Hükümete itiraz ve tavsiyeler
Milletvekilleri, Savunma Bakanlığı’na 2022 sonbaharı ve 2023 baharı bütçelerinde vaat edilen para tahsisinin envanterini yeniden gözden geçirmesi ve bir envanter sunması çağrısında bulundu.
Komite ayrıca, hem Ukrayna’daki savaş hem de gelecekteki herhangi bir savaş bağlamında Birleşik Krallık’ın endüstriyel kapasitesini ve mühimmat üretimini artırmak için satın alma süreçlerinde iyileştirmeler yapılması çağrısında bulundu.
Bu bağlamda komisyon, hizmet dışı kalan ekipmanların “yarısına kadar da olsa yenilenmeye uygun” şekilde muhafaza edilmesi gerektiğini belirtti.

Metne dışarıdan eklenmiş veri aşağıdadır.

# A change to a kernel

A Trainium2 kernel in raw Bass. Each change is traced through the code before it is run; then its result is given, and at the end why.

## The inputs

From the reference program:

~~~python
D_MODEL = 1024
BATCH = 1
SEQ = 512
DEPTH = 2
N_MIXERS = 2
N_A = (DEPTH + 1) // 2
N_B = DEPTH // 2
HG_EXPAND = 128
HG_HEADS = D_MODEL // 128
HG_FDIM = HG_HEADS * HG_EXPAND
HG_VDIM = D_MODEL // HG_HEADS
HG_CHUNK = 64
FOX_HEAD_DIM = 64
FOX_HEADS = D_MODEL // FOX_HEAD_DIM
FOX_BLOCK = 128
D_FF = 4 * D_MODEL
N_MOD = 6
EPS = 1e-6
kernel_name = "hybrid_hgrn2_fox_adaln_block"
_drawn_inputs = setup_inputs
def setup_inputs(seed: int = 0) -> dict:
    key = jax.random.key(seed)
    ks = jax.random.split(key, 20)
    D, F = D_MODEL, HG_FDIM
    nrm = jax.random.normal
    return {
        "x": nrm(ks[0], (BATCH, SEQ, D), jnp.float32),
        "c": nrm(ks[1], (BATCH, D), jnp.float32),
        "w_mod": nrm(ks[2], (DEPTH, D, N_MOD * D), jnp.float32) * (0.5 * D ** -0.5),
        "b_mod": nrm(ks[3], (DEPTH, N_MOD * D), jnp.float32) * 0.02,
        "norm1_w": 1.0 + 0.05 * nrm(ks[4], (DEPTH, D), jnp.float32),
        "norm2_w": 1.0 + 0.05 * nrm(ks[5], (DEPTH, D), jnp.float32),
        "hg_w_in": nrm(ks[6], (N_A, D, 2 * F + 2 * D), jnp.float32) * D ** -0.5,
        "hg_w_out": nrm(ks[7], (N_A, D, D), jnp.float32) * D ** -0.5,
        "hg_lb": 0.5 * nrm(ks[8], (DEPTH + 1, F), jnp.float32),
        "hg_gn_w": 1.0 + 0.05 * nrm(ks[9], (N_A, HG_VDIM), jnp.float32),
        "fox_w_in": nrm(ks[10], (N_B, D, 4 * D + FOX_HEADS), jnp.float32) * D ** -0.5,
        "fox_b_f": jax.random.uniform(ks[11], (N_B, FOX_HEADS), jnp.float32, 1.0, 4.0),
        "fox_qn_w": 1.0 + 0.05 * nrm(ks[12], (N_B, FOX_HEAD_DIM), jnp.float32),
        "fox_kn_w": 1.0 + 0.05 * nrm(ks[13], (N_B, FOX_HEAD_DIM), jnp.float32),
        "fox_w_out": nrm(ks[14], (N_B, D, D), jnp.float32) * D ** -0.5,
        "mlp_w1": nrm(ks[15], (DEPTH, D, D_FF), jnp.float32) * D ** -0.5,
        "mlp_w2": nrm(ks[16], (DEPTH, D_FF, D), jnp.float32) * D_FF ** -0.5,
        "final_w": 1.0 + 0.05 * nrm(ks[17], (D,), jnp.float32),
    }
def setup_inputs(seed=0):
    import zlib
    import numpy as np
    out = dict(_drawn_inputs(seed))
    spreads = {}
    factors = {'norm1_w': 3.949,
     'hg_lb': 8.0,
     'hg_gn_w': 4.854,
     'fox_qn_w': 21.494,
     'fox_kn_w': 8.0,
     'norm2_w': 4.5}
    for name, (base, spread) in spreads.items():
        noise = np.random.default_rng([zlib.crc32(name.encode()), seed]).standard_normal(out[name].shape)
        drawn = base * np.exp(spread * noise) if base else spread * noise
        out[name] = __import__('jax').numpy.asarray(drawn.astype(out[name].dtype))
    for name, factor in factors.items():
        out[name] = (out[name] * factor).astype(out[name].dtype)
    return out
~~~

Komiteye başkanlık eden eski Savunma Tedarik Bakanı Jeremy Quin, Birleşik Krallık Silahlı Kuvvetlerini “dünya standartlarında bir savaş gücü” olarak tanımladı ve personelin “dünya çapındaki bir dizi krize ve tehdide tereddüt etmeden yanıt vererek olağanüstü cesaret ve dayanıklılık sergilediğini” söyledi. ” ve İngiliz ulusunu korumaya olan bağlılıklarından asla vazgeçmediler.” Yapmadıklarını belirtti.
Ancak, “devam eden operasyonlar ve faaliyetlerin yanı sıra azalan personel tutma oranları ve düşük işe alım döneminin” Birleşik Krallık’ın askeri hazırlığını zayıflattığı belirtildi. Quin, bu durumun orduya zarar verdiğini sözlerine ekledi.
Jeremy, hükümetin “zor seçimler yapması gerektiğini” söyledi: “Ya tamamen orduya yatırım yapacak ya da savaş hazırlığına verilen önceliğin diğer görevler için daha az uygun olduğunu kabul edecek.” Sözleriyle Londra’nın iki seçeneği olduğunun altını çizdi.
Sir Patrick’ten birkaç gün önce konuşan Savunma Bakanı Grant Shapps, İngiltere’nin “daha tehlikeli bir dünyaya” hazırlıklı olması gerektiğini söyledi.
Benzer şekilde “terörist grupların oluşturduğu artan riskler” ve Çin, Rusya, İran ve Kuzey Kore gibi ülkeler konusunda da uyarıda bulundu.
Ancak hükümetin milli hasılanın yüzde 2,5’ini savunmaya harcama hedefine ne zaman ulaşacağı sorulduğunda, kesin bir tarih veremediğini ve “ekonomik koşullar izin verdiğinde” hedefe ulaşılacağını söyledi.